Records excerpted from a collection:

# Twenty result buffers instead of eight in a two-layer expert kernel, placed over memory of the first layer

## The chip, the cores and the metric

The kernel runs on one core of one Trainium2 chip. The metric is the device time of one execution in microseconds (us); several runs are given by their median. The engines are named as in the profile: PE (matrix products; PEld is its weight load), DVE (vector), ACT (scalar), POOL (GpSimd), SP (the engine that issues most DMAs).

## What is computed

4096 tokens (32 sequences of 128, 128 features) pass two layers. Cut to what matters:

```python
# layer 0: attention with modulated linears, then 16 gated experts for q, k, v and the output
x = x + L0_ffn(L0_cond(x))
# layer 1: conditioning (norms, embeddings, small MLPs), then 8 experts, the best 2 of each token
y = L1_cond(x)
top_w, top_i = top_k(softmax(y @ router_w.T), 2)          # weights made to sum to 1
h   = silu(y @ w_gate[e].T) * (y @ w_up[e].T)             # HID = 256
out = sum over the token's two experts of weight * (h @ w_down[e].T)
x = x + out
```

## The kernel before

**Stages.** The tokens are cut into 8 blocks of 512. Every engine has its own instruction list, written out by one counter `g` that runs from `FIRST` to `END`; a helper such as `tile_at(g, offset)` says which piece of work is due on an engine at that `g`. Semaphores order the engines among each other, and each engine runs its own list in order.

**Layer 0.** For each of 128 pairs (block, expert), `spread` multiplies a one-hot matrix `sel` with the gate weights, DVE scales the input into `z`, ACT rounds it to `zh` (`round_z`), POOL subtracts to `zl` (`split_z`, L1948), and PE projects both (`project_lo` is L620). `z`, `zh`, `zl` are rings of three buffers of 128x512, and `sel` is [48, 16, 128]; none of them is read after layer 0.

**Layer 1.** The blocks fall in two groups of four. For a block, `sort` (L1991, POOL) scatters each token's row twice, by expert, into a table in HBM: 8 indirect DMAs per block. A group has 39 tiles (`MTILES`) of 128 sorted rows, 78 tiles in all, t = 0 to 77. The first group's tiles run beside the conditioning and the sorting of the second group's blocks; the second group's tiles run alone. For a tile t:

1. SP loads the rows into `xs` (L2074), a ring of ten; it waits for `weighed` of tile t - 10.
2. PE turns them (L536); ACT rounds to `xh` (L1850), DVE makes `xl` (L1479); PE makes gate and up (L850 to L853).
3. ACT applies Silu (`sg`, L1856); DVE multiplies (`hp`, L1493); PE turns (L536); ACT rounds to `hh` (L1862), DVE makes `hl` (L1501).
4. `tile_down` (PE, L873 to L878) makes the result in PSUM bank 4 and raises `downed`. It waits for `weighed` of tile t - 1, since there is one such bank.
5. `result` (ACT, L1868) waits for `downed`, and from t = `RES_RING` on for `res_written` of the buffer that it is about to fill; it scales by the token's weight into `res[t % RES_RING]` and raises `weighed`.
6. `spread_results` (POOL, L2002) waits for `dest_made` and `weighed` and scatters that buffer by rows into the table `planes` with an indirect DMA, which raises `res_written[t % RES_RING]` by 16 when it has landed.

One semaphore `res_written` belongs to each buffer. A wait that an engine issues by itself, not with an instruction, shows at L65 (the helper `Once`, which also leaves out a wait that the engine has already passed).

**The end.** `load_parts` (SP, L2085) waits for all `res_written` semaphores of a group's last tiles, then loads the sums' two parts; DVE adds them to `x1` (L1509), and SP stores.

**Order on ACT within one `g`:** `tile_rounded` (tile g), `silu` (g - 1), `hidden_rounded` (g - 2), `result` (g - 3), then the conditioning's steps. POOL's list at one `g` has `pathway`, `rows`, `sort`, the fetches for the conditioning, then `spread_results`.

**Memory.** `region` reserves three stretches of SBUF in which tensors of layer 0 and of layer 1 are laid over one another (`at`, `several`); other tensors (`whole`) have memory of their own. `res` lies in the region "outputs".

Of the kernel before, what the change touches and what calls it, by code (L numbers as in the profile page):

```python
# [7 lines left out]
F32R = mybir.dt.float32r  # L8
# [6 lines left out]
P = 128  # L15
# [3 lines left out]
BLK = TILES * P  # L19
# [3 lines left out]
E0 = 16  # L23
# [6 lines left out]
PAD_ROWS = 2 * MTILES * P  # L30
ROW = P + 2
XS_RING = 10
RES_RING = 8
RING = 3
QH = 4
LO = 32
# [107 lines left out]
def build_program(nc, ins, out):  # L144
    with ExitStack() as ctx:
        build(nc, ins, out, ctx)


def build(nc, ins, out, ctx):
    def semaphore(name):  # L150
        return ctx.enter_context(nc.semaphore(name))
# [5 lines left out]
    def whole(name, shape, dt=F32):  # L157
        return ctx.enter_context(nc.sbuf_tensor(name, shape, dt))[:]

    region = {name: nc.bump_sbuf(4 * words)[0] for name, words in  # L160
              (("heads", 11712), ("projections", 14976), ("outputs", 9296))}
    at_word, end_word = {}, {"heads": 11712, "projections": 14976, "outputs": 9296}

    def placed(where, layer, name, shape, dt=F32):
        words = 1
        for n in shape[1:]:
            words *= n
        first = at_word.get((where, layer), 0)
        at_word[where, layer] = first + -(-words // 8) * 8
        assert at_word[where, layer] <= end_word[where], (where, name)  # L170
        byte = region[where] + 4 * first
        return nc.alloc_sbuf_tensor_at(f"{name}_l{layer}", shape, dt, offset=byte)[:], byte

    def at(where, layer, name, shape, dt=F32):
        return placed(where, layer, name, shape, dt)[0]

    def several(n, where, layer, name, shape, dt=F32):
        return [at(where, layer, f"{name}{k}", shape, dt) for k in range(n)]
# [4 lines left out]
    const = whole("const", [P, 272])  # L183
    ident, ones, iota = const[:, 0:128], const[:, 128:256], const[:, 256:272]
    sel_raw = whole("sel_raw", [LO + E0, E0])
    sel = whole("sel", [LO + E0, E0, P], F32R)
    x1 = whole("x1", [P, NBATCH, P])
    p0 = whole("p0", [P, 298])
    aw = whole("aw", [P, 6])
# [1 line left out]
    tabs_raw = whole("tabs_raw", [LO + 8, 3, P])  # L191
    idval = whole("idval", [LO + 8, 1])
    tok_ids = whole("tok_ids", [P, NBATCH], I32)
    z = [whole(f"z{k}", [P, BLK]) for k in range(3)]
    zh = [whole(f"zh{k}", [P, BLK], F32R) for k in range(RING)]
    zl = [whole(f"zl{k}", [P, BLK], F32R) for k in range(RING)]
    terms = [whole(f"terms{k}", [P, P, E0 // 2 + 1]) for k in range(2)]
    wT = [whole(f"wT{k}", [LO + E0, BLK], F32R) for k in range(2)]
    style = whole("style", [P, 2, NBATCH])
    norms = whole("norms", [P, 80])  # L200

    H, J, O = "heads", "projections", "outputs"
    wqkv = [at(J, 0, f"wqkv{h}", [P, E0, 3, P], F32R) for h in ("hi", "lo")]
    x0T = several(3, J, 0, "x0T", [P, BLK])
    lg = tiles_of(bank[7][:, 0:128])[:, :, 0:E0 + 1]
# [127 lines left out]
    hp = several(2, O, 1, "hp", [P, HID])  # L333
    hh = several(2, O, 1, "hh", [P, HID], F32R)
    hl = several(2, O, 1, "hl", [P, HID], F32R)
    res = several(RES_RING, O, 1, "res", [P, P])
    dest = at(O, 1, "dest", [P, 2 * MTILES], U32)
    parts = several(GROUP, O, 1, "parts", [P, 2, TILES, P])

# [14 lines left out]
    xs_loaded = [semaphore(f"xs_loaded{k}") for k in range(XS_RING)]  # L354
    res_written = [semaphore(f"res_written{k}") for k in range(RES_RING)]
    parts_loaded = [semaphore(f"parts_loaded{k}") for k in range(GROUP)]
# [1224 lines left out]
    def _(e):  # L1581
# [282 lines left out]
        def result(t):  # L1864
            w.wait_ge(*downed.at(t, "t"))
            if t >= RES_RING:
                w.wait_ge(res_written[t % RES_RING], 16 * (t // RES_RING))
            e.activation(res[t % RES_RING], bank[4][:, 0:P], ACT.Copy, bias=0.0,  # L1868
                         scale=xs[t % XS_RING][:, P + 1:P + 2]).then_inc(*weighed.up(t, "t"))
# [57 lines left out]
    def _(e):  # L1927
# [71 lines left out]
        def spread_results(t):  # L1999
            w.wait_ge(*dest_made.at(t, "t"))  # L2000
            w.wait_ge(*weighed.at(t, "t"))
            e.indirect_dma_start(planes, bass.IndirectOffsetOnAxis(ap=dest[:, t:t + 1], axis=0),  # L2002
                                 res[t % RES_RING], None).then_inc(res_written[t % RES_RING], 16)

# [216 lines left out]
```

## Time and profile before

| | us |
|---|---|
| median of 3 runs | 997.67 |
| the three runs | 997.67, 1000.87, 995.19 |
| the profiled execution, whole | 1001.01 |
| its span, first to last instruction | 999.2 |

How to complete this task:
Across all the records, find the lines containing the word "memory" and reproduce each one.

Task result:
# Twenty result buffers instead of eight in a two-layer expert kernel, placed over memory of the first layer
**Memory.** `region` reserves three stretches of SBUF in which tensors of layer 0 and of layer 1 are laid over one another (`at`, `several`); other tensors (`whole`) have memory of their own. `res` lies in the region "outputs".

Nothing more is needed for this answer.